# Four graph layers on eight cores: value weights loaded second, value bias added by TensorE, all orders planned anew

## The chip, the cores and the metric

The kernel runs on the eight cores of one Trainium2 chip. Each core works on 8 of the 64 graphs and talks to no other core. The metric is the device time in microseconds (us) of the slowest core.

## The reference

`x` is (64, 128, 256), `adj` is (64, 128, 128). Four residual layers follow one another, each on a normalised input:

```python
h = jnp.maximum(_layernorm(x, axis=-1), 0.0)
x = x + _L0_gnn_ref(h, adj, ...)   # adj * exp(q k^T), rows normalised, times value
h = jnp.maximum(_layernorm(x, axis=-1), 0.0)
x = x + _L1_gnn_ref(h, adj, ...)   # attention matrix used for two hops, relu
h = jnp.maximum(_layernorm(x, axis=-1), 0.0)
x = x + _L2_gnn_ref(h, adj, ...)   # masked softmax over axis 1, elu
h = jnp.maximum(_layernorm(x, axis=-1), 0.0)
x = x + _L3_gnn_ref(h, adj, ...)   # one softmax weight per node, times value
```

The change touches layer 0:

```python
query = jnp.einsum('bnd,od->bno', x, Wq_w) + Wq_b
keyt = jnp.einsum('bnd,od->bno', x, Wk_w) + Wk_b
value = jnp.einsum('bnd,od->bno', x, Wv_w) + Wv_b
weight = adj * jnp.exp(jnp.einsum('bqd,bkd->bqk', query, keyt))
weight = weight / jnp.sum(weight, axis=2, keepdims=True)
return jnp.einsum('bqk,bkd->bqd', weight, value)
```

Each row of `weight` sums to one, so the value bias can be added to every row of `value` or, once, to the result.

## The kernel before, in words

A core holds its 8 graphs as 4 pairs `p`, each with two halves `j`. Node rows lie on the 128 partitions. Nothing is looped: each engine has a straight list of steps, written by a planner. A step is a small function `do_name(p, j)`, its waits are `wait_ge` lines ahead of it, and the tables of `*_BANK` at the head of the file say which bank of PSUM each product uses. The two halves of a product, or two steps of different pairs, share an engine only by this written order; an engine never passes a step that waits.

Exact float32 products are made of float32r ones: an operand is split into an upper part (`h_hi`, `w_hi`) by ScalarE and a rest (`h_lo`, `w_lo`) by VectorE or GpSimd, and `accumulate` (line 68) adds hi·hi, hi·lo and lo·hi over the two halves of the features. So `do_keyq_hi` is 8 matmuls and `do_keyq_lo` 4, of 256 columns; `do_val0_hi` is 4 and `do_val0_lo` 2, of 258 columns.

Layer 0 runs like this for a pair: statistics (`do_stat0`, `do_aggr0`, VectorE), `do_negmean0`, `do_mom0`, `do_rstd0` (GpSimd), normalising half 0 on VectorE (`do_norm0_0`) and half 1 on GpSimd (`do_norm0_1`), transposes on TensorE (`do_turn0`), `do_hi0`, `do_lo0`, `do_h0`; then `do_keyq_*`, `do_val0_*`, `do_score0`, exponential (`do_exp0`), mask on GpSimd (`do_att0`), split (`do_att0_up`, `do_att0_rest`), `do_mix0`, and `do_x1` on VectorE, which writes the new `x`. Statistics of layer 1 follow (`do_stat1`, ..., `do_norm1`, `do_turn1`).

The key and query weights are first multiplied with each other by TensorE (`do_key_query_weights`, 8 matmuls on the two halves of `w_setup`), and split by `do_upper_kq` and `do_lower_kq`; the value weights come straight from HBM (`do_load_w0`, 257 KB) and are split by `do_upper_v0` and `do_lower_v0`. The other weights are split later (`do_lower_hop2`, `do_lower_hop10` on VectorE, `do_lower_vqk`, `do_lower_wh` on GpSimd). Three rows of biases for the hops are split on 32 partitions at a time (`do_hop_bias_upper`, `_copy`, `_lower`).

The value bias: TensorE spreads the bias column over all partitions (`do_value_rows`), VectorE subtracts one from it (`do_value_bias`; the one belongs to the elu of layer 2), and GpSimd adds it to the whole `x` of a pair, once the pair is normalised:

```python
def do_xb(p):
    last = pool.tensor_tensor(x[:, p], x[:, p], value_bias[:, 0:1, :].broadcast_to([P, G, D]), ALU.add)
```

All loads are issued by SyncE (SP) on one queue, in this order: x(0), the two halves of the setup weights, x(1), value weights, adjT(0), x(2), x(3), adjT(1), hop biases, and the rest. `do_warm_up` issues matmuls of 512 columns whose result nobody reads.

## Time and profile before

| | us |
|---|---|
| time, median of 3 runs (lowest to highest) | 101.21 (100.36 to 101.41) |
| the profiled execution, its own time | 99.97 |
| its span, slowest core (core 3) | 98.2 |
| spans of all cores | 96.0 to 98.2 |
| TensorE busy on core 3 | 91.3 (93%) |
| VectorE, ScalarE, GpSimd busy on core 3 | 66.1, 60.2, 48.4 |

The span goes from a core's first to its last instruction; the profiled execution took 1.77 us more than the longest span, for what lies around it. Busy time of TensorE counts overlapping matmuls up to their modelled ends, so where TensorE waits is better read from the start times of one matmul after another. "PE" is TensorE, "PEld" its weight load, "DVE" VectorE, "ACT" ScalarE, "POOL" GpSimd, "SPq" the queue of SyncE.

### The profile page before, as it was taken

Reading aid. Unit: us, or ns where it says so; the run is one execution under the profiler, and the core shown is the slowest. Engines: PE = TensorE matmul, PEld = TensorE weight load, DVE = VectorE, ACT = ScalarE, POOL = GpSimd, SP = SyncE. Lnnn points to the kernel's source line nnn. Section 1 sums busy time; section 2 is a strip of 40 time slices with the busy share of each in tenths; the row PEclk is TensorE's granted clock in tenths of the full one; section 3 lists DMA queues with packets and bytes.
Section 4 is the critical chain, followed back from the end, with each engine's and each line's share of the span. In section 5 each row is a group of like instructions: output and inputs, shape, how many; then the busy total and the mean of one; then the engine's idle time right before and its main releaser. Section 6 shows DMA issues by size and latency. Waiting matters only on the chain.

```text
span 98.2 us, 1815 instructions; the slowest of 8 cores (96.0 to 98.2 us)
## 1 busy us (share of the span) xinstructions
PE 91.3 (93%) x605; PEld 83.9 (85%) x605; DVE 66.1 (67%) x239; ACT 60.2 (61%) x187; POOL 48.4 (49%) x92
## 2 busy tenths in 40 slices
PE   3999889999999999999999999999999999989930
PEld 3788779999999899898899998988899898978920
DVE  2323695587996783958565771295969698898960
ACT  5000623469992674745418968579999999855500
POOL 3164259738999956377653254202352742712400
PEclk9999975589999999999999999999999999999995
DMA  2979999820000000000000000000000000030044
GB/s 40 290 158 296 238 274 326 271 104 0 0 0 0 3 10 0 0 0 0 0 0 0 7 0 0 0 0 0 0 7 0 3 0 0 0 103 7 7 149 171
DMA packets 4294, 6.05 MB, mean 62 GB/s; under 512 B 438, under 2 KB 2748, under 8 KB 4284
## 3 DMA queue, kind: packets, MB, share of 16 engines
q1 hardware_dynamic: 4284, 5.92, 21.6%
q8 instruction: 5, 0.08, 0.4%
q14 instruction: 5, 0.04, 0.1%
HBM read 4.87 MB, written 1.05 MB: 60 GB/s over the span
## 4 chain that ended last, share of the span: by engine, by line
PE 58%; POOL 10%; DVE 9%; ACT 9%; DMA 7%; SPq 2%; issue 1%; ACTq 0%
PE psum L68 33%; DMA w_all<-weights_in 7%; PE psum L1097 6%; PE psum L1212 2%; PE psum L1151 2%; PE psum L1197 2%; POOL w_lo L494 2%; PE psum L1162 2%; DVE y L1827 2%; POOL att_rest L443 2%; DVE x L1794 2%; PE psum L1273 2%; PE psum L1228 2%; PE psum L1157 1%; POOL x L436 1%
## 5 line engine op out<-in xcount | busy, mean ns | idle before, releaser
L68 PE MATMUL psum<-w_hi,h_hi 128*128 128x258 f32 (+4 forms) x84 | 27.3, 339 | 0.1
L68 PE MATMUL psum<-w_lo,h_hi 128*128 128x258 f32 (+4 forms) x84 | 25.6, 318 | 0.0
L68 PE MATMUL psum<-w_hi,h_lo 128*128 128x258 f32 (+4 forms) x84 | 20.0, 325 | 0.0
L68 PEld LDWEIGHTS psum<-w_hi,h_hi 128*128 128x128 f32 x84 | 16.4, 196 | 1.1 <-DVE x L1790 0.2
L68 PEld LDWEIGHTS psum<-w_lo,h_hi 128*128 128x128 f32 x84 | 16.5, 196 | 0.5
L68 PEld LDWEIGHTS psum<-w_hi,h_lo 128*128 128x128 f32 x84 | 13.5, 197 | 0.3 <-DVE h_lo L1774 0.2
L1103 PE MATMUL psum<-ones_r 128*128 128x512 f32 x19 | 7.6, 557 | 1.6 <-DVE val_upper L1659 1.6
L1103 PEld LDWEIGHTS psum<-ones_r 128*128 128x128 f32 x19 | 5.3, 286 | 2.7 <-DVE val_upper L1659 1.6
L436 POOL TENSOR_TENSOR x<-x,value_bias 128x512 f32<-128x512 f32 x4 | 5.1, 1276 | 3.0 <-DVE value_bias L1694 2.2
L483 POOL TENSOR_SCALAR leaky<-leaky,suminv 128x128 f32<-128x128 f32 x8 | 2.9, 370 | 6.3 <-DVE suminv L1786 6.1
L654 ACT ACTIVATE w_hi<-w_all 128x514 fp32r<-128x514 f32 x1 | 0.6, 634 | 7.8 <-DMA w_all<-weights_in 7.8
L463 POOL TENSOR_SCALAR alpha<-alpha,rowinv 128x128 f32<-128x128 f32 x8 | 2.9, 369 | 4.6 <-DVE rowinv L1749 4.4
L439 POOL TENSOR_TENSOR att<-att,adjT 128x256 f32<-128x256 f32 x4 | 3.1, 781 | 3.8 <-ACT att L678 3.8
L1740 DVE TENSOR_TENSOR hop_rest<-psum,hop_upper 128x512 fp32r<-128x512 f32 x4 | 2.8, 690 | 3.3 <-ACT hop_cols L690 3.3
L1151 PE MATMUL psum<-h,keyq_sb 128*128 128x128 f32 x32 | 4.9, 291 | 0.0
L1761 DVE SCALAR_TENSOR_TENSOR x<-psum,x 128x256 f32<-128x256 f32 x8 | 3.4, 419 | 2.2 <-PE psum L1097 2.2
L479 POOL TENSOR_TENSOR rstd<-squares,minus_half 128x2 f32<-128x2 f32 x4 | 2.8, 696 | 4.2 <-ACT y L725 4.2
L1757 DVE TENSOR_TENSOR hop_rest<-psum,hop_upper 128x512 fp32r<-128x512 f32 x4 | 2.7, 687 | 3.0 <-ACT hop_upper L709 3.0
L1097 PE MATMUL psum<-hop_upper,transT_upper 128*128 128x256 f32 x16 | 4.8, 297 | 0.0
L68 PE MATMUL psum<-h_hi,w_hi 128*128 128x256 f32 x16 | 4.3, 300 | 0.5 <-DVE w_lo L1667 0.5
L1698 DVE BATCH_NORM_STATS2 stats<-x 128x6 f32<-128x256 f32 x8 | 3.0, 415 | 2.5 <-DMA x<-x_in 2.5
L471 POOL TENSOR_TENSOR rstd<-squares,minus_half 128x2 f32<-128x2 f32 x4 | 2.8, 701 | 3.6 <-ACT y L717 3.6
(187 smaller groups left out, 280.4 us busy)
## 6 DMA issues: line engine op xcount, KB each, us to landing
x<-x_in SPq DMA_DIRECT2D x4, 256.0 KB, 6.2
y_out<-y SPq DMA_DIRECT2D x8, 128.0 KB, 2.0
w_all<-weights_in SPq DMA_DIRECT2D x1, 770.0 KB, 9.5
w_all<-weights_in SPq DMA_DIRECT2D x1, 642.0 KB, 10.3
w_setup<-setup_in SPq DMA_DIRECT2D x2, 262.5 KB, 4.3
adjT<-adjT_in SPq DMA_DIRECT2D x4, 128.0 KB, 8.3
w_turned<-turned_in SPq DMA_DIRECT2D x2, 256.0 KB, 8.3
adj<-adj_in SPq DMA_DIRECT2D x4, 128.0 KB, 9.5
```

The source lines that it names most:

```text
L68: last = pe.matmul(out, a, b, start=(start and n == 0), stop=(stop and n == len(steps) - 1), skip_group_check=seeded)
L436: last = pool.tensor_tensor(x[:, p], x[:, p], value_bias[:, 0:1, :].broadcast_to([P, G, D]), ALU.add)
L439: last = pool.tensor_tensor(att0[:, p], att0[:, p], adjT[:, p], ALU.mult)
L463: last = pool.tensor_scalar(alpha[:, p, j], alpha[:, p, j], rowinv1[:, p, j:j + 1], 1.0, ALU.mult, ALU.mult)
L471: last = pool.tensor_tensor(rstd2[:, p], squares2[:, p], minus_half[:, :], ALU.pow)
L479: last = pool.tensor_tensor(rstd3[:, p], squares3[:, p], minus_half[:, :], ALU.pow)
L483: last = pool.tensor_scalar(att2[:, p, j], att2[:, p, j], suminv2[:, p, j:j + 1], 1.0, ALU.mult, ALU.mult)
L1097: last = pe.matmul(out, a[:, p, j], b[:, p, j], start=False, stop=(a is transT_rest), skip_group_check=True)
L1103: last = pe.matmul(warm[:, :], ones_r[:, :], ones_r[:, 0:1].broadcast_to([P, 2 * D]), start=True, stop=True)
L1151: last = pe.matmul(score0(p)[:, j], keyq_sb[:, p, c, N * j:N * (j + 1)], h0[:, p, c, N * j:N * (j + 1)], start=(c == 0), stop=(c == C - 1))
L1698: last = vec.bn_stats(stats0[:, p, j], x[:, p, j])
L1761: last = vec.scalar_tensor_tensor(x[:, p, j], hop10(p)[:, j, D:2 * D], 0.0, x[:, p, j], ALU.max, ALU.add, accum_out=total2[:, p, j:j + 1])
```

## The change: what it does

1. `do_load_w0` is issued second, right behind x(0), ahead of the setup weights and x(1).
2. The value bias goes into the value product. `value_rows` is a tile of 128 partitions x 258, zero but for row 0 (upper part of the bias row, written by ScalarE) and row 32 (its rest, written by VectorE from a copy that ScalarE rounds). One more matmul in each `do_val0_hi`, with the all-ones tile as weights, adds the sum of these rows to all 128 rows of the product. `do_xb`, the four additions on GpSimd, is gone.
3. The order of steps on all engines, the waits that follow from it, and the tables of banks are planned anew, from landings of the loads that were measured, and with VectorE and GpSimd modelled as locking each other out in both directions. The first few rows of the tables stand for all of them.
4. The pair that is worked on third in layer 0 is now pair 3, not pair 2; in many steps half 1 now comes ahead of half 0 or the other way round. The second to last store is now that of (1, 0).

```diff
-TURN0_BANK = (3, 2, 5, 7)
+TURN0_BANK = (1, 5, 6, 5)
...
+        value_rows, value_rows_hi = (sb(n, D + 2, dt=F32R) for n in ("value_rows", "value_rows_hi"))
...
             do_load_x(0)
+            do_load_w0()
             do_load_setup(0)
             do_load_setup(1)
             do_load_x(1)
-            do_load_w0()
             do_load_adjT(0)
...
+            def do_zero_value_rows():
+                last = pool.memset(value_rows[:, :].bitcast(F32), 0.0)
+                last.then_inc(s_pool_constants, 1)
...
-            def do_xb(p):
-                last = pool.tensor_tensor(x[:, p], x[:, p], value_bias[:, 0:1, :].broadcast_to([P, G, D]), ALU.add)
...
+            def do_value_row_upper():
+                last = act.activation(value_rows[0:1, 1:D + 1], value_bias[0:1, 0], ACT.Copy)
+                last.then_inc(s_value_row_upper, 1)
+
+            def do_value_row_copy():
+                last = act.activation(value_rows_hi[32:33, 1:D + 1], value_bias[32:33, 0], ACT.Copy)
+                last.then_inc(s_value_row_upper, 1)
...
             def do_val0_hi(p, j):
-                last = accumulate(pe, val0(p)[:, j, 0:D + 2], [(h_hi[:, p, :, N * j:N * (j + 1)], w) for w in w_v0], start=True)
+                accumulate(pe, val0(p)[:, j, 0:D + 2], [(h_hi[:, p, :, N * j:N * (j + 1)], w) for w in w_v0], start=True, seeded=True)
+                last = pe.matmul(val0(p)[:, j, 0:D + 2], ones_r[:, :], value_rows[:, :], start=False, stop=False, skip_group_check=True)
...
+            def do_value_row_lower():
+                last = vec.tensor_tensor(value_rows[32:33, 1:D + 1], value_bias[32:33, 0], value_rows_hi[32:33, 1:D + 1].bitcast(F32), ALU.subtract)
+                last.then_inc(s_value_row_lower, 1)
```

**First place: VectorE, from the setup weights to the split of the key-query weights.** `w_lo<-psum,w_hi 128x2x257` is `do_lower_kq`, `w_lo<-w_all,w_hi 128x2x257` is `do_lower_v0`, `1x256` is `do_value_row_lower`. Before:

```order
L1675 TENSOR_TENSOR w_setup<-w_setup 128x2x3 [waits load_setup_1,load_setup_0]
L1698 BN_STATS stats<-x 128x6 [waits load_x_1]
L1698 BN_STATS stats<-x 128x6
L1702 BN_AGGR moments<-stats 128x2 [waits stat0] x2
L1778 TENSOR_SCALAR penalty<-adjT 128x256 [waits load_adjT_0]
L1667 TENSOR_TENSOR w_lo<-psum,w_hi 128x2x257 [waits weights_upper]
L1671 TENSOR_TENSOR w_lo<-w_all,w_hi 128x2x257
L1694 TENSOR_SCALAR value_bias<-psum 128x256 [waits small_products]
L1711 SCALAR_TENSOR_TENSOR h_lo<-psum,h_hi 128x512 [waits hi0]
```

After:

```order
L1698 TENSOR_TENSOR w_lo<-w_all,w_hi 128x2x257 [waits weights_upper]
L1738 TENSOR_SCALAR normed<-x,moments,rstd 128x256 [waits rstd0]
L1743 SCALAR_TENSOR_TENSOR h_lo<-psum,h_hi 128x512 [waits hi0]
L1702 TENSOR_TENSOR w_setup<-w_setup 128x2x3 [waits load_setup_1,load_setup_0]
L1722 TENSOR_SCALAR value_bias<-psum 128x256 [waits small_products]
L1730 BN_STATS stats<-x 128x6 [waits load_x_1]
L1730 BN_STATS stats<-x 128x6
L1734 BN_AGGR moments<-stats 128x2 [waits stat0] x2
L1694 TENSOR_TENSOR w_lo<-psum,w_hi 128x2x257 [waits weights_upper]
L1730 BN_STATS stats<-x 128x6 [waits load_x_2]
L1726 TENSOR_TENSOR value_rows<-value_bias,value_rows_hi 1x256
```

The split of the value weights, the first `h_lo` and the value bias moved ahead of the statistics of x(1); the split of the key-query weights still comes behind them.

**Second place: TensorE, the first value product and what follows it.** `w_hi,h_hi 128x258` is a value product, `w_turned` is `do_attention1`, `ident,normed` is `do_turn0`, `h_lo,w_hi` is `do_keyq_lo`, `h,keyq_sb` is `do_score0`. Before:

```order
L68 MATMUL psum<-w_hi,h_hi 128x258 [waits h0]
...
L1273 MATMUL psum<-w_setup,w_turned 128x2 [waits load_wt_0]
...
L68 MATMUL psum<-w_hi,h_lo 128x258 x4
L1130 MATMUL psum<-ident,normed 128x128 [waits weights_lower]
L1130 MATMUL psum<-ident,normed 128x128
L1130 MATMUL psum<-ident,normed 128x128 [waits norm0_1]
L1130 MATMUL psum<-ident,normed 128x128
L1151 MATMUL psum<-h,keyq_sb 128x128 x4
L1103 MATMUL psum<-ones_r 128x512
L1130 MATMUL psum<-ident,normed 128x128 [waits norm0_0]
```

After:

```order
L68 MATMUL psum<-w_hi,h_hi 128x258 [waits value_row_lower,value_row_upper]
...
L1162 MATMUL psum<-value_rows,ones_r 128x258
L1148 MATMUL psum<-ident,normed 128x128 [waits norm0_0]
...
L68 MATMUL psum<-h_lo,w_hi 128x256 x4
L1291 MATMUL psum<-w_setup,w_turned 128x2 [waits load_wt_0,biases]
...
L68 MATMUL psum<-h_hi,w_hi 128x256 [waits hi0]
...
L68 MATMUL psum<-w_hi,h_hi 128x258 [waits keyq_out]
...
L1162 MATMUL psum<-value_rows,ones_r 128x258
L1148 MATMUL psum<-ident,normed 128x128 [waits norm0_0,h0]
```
----
Starting at the line that has "to 101.41) |" in the records above, restate word for word every line until the one that has "### The profile page before, as it was taken", and include that one as well.

→ Answer to this task
| time, median of 3 runs (lowest to highest) | 101.21 (100.36 to 101.41) |
| the profiled execution, its own time | 99.97 |
| its span, slowest core (core 3) | 98.2 |
| spans of all cores | 96.0 to 98.2 |
| TensorE busy on core 3 | 91.3 (93%) |
| VectorE, ScalarE, GpSimd busy on core 3 | 66.1, 60.2, 48.4 |

The span goes from a core's first to its last instruction; the profiled execution took 1.77 us more than the longest span, for what lies around it. Busy time of TensorE counts overlapping matmuls up to their modelled ends, so where TensorE waits is better read from the start times of one matmul after another. "PE" is TensorE, "PEld" its weight load, "DVE" VectorE, "ACT" ScalarE, "POOL" GpSimd, "SPq" the queue of SyncE.

### The profile page before, as it was taken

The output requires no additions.